Medical Safety & Global Health
Open Access

Editorial Note on Impact of Mobile Phones on Public Health

Harubumi Kato^{* *}Correspondence: Harubumi Kato, Department of General and Digestive Surgery, Flinders Medical Centre, Adelaide, Australia, Email:

Author info »

Editorial

The dramatic upsurge in information and communication technology in the past decade has had a great impact on our daily lives. The use of mobile phones has increased exponentially in Australia with a high proportion of all age groups now using them. In early 2000, the number of subscribers to cellular telephone services had grown to about 500 million worldwide. The use of these telephones exposes us to radiofrequency electromagnetic fields.

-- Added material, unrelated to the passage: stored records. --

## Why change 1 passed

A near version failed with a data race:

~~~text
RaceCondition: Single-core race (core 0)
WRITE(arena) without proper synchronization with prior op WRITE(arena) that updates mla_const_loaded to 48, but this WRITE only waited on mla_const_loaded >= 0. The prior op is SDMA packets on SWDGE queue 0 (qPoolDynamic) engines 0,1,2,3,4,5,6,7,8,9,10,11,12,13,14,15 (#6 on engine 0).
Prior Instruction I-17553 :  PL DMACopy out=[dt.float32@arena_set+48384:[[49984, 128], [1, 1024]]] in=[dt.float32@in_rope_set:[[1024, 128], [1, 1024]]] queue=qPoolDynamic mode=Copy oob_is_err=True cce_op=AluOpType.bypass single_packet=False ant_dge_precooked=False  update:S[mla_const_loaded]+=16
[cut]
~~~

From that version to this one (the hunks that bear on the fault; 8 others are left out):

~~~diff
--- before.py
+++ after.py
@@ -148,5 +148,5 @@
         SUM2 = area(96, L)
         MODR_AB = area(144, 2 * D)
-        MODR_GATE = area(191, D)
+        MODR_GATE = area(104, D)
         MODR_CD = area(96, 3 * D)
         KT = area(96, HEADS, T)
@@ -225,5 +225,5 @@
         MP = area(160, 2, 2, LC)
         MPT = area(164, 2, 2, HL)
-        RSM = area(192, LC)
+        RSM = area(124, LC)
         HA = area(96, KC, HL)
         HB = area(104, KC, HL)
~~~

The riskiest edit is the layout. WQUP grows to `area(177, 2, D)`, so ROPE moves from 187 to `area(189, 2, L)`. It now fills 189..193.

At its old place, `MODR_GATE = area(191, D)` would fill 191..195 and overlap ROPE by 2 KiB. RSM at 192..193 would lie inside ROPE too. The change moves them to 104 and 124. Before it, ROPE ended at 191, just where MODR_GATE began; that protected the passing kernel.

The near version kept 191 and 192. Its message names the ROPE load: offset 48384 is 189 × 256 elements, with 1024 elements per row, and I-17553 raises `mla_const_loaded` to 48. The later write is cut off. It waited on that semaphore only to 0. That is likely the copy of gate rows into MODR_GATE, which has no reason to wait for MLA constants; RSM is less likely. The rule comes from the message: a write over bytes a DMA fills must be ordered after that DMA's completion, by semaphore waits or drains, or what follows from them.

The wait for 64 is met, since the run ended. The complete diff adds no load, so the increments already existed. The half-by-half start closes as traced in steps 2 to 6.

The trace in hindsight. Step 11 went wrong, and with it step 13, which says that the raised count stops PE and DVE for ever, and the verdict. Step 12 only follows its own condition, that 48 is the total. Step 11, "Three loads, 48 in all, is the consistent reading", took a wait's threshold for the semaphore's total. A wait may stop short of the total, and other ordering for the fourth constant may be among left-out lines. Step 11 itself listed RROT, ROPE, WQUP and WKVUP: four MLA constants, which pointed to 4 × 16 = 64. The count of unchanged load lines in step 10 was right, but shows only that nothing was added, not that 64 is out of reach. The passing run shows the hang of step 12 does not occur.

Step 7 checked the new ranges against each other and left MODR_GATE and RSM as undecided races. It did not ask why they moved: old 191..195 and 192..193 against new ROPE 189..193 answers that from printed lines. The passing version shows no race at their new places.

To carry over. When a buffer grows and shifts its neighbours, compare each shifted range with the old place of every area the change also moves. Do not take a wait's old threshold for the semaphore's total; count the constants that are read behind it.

Other sources of this type of energy field include antennas used for AM and FM radio, TV, cellular telephony, paging systems and amateur radio. Computers, microwaves and cordless phones also emit this type of energy, but these products have to meet safety requirements before manufacture. Moreover, cordless phones have a very low energy level because of the short distances over which they have to transmit. Information regarding human exposure to radiofrequency emissions from portable phones, wireless phones and other devices is available on the web (http://www. fcc.gov/oet/rfsafety/cellpcs.html). For a specific apparatus, if you can find the Federal Communications Commission (FCC) ID number, this site will give you the maximum specific absorption rate (SAR) value. Specific concerns have been raised about the potential adverse health effects which might be caused by exposure to the electromagnetic fields generated by cellular telephones. Analogue phones operate on radiofrequency (microwave) signals in the 800–900-MHz range. In this issue, Dr Finnie and co-workers report on the effect of GSM-like radiofrequency fields on vascular permeability in the brains of mice.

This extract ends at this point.